When discussing functions, understanding the domain and range is crucial. The domain of a function refers to the set of all possible input values (commonly represented as the x-values) for which the function is defined. For the function \(f(x)\) with an initial domain of \([-1, 2]\), these are the values of \(x\) that we can plug into the function without any issue.
On the other hand, the range is the set of all possible output values (the y-values) that the function can produce. In our example, the initial range is \([0, 3]\), meaning the function can take those x-values given by the domain and return results within 0 and 3.

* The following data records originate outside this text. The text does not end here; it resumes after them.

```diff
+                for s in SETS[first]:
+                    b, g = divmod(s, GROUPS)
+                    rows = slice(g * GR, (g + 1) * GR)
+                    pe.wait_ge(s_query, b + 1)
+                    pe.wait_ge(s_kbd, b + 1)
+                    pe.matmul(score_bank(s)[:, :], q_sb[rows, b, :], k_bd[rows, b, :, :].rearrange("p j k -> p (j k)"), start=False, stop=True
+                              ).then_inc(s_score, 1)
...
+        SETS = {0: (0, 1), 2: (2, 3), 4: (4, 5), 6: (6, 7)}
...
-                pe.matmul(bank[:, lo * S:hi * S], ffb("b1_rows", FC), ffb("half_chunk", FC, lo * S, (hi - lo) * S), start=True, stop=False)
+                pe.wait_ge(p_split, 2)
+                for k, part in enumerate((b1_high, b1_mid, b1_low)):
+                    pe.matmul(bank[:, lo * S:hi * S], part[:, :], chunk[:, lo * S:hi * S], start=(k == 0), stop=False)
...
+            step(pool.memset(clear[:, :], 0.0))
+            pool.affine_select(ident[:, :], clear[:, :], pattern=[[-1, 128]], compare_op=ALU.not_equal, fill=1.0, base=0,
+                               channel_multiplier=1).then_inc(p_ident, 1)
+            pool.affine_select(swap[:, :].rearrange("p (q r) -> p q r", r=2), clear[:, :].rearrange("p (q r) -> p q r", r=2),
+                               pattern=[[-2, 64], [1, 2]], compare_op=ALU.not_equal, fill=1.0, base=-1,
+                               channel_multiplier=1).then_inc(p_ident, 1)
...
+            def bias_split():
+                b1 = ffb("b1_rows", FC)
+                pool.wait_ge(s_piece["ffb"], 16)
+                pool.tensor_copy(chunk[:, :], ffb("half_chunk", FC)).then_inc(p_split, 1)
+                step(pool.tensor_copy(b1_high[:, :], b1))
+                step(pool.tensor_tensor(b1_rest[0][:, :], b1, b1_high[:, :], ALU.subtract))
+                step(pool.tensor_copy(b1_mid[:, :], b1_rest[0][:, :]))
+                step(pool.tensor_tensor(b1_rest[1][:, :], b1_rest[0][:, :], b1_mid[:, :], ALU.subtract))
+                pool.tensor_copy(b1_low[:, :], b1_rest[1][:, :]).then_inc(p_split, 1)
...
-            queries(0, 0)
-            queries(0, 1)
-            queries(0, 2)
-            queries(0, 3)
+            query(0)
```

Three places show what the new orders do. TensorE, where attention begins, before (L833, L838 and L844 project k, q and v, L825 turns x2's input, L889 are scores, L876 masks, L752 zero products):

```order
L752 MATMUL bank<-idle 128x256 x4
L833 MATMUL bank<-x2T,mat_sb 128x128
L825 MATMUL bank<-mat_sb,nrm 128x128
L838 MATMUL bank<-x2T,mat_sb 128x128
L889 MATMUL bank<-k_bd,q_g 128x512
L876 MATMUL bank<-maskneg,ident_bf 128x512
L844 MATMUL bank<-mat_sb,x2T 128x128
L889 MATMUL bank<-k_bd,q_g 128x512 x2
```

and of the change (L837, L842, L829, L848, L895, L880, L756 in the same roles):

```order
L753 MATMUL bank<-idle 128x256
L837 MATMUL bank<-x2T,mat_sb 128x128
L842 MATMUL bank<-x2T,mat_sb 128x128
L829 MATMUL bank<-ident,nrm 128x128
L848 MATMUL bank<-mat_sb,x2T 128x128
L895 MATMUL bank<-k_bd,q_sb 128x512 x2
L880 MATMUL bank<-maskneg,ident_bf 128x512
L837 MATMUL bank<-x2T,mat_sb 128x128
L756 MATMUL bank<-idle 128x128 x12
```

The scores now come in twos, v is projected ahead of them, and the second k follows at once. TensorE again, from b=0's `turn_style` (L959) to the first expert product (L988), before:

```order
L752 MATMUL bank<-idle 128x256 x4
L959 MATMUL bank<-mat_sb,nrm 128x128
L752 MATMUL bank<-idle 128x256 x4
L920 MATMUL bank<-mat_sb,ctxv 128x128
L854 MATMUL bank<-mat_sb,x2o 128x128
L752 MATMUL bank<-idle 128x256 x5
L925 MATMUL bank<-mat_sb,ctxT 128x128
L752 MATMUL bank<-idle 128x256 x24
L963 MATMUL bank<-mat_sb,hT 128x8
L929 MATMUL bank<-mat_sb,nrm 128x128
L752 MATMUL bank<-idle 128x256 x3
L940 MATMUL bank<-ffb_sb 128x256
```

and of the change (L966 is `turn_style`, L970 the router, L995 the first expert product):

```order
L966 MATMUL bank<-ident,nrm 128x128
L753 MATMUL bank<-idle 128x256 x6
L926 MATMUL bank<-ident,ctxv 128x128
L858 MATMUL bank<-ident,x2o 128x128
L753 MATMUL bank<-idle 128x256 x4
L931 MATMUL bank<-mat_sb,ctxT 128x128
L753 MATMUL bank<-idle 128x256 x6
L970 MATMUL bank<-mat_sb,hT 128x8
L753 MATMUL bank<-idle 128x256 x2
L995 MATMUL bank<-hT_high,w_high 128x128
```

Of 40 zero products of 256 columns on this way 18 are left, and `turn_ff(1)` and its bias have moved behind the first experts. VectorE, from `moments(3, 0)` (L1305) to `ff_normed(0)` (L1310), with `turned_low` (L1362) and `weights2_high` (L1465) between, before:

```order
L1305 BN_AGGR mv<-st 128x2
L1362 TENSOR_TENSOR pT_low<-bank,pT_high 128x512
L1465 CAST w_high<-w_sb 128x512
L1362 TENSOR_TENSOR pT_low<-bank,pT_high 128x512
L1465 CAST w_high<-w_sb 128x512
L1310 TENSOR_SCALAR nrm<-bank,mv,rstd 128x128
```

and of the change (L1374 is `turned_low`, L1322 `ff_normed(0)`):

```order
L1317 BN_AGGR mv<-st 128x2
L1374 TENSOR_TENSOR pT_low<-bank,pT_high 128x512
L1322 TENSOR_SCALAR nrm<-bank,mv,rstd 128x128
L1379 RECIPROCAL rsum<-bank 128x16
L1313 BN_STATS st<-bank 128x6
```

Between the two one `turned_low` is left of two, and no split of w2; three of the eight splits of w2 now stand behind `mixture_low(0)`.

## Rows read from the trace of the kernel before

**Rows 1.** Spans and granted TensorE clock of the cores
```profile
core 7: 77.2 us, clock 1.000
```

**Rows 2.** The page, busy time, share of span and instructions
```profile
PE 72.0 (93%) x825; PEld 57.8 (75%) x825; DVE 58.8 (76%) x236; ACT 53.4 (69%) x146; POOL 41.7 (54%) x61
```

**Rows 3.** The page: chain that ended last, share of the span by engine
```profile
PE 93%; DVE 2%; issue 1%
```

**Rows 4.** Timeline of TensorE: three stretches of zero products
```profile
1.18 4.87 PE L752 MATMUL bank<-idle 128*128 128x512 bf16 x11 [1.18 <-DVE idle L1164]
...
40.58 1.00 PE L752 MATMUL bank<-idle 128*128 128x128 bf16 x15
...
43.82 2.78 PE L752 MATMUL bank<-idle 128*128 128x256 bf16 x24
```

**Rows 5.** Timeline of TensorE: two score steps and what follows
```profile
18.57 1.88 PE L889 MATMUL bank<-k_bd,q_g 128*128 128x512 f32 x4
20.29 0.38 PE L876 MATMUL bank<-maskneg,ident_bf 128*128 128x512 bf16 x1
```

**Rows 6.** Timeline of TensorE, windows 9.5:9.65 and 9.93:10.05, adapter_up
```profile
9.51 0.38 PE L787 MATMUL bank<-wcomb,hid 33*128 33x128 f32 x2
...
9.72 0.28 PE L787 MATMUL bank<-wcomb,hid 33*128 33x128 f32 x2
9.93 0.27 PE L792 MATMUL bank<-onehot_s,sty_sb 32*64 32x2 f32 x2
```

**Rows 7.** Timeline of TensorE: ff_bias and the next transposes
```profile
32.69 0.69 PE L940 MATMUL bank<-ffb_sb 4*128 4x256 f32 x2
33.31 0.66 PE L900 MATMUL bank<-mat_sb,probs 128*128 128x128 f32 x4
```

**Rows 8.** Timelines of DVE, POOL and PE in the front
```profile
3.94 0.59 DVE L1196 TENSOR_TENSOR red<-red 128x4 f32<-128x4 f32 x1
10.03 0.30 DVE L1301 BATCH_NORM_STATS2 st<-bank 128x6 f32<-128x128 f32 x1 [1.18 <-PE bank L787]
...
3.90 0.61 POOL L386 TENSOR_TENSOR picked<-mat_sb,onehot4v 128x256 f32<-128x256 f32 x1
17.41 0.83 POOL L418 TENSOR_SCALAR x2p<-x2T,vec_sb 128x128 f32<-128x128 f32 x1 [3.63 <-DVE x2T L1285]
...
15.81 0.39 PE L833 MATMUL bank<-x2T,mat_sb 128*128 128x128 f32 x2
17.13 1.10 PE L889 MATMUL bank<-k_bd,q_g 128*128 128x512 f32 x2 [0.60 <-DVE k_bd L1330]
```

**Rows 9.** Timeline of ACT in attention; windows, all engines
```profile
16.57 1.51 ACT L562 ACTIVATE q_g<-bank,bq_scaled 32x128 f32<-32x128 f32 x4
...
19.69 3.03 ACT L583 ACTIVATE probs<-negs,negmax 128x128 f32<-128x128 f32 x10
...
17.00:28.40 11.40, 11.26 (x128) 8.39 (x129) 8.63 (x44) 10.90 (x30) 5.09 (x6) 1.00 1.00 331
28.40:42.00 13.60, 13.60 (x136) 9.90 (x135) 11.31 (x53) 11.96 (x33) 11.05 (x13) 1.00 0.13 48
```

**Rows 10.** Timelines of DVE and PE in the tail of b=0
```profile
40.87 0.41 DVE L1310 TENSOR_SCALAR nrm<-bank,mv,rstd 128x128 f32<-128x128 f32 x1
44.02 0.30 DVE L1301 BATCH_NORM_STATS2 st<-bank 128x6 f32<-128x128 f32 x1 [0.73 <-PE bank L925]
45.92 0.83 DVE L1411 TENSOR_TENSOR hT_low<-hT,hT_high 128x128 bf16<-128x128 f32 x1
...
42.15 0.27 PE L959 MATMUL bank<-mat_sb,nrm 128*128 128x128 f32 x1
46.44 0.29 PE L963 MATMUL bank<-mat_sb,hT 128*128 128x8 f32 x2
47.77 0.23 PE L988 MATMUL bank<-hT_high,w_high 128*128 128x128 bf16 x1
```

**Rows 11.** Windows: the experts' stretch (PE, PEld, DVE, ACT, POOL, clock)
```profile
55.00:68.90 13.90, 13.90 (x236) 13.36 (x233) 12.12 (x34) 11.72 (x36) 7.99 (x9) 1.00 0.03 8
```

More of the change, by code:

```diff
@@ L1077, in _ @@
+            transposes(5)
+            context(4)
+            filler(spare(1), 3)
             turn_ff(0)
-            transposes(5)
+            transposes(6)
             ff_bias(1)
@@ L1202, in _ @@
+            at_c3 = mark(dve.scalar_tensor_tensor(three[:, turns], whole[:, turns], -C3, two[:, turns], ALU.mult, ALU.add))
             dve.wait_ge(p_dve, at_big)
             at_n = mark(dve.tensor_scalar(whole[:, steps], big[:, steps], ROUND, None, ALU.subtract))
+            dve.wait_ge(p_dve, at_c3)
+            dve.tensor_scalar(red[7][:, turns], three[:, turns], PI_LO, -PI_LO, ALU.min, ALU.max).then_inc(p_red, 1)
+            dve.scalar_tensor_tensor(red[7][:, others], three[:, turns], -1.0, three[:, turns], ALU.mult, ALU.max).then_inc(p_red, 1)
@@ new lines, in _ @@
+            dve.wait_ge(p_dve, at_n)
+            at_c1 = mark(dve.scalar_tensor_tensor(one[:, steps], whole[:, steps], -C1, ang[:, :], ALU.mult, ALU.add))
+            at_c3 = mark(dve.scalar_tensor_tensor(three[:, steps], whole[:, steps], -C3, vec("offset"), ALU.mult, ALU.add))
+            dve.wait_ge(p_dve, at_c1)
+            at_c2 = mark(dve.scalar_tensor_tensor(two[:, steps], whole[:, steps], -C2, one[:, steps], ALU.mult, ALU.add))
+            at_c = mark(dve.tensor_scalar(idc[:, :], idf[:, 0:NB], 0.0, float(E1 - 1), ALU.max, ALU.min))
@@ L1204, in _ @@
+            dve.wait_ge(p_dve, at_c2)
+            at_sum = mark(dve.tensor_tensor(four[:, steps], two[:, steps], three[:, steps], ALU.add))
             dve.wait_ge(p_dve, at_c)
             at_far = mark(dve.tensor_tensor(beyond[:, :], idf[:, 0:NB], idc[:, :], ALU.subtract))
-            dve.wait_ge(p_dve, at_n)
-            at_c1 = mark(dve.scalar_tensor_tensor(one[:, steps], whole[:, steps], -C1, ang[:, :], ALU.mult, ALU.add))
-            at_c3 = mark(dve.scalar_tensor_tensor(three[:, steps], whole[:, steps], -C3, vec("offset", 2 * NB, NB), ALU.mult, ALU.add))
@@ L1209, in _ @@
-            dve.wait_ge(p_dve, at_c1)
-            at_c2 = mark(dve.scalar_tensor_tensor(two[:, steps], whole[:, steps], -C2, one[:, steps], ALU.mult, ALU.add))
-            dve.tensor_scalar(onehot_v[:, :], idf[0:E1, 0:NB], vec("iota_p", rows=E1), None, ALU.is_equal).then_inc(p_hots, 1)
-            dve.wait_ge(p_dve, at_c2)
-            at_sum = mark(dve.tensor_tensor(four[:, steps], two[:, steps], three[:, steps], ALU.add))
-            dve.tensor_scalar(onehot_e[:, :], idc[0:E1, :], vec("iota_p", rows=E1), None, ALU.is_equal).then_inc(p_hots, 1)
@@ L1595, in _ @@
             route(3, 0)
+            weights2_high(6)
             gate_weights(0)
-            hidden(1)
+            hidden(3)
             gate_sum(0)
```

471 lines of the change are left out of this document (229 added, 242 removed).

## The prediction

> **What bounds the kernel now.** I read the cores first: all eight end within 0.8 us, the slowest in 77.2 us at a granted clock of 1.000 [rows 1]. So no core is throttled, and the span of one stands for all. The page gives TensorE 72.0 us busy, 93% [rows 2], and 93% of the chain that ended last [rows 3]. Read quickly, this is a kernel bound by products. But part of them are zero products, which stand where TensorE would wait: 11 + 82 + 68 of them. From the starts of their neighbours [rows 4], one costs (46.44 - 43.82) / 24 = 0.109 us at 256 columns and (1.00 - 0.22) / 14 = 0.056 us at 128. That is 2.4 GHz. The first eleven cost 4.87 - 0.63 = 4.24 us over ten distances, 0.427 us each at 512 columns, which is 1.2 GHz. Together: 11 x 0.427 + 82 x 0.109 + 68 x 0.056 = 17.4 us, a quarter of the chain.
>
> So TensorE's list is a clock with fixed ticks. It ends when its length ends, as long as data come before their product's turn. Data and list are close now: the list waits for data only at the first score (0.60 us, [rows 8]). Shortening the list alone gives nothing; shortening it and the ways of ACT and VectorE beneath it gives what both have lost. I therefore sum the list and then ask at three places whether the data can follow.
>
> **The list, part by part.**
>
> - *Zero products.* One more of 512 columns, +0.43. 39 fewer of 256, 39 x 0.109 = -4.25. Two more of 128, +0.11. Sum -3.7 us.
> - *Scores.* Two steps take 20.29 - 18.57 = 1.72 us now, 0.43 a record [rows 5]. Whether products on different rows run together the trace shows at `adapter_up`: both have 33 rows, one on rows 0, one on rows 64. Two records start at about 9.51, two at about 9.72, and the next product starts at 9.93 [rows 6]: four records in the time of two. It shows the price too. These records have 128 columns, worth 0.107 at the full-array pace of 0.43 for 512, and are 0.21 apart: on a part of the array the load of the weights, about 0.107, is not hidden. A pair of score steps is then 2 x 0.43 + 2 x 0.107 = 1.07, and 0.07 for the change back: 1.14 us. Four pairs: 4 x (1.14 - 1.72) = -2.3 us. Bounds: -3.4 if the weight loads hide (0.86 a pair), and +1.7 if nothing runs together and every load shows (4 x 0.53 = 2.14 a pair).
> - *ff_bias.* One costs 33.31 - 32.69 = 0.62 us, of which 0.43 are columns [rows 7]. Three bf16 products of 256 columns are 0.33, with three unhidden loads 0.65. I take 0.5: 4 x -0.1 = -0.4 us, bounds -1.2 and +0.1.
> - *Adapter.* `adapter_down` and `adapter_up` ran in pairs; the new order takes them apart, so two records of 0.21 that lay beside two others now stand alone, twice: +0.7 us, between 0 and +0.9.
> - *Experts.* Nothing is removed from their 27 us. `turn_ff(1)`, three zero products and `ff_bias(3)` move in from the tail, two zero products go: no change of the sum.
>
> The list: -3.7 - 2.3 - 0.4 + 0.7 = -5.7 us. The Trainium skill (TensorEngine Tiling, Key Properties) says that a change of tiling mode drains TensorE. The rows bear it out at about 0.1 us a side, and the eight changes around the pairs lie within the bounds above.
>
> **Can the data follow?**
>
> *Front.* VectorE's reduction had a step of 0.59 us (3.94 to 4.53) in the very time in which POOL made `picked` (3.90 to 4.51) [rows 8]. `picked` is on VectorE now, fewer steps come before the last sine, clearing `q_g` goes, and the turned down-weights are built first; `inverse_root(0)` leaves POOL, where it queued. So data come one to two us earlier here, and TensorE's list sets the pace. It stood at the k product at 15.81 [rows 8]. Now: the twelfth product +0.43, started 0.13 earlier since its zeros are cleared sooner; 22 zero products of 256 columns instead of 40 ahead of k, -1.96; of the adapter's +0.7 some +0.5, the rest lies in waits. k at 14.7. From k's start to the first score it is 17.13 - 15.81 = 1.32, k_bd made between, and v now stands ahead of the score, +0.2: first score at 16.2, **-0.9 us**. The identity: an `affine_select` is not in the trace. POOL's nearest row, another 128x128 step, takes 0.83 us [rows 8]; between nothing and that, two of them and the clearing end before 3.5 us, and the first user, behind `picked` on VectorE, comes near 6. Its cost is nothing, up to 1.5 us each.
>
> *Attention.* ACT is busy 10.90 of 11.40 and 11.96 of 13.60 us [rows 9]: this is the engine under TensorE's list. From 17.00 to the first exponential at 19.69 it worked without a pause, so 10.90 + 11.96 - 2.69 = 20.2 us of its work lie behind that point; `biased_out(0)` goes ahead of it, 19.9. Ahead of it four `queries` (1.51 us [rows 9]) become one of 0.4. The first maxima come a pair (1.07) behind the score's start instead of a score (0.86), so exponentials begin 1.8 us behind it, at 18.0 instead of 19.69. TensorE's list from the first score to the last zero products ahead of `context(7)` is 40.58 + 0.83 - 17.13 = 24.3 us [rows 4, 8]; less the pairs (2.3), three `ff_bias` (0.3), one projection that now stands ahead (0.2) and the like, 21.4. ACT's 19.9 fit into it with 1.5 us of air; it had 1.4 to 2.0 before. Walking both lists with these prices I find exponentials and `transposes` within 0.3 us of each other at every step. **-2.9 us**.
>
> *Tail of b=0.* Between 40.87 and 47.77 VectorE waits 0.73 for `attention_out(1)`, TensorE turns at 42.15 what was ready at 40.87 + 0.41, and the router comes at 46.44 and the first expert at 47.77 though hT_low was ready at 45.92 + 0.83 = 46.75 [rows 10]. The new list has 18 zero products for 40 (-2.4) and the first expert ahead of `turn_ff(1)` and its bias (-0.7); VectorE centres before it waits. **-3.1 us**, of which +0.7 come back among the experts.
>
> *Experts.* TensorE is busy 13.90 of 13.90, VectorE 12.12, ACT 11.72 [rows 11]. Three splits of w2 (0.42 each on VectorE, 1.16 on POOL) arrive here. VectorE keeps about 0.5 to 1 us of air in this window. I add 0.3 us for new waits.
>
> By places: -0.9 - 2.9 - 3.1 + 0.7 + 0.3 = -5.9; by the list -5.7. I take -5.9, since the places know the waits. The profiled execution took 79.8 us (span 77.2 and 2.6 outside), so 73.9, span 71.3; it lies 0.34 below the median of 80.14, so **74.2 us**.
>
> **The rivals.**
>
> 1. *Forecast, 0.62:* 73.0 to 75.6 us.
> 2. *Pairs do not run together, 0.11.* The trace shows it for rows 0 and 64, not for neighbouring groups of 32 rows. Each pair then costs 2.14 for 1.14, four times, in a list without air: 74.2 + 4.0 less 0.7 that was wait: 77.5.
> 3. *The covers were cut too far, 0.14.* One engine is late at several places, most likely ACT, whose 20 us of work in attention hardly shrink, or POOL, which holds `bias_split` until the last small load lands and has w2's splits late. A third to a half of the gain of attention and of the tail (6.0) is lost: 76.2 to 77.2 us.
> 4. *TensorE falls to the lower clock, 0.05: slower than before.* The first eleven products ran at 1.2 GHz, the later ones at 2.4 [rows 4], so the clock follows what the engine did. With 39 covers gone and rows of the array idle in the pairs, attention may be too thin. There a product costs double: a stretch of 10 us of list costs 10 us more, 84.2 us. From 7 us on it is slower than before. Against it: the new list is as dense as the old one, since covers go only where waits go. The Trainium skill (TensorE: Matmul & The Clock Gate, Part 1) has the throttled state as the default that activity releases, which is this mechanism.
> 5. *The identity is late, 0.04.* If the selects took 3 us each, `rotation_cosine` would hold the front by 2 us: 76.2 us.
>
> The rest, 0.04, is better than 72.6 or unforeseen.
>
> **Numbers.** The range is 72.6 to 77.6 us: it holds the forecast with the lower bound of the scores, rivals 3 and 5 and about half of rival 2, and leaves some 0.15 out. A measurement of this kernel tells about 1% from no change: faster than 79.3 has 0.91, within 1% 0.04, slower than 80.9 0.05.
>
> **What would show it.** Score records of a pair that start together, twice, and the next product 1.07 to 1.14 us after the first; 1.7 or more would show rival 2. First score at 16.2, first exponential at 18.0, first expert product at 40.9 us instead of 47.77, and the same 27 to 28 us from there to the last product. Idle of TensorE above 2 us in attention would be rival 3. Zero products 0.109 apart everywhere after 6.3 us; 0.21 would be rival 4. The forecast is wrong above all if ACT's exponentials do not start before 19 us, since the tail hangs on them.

• Domain: Focuses on input values.
• Range: Focuses on output values.

For the transformed function \(f(-3x)\), the process primarily alters the domain. Due to multiplication by -3, the domain \([-1, 2]\) transforms to \([-\frac{2}{3}, \frac{1}{3}]\), while the range remains unaffected due to no change in the vertical direction. That's why understanding these transformations is fundamental to adjusting both attributes of the function accordingly.

Horizontal scaling in functions occurs when the input variable \(x\) is multiplied by some constant. The function \(f(-3x)\) implies that the input is scaled horizontally. Multiplying by a negative number like -3 not only compresses the graph horizontally but also reflects it across the y-axis.
In this instance, the function's graph will be squeezed by a factor of 3 and flipped horizontally. This compresses the original domain \([-1, 2]\) to \([-\frac{2}{3}, \frac{1}{3}]\).

• Stretch or Compress: Determined by the absolute value of the constant. A number greater than 1 compresses the graph, while a number between 0 and 1 stretches it.
• Reflection: A negative multiplier causes a reflection across the y-axis.

By comprehensively analyzing the effects of horizontal scaling, students can predict how the function’s graph and its domain will change. This fundamental understanding aids in correctly identifying the new domain bounds.

Visualizing a function's graph is an excellent way to interpret its behavior under transformation. Graphical interpretation allows students to intuitively grasp the impact of changes to the function's equation.
For \(f(-3x)\), imagine how flipping and compressing affect the graph. If you start with the graph of \(f(x)\), each peak and valley on \(f(x)\) experiences a shift. Not only do x-values become negative, indicating a flip, they are also squeezed closer together, demonstrating a horizontal compression.

• Graph Reflection: Peaks and troughs shift from right to left and vice versa.
• Compression Effects: Diminishes the distance between key graph features along the x-axis.

Understanding these graphical interpretations helps visualize transformations without solving equations manually, making it easier to conceptualize functional changes at a glance.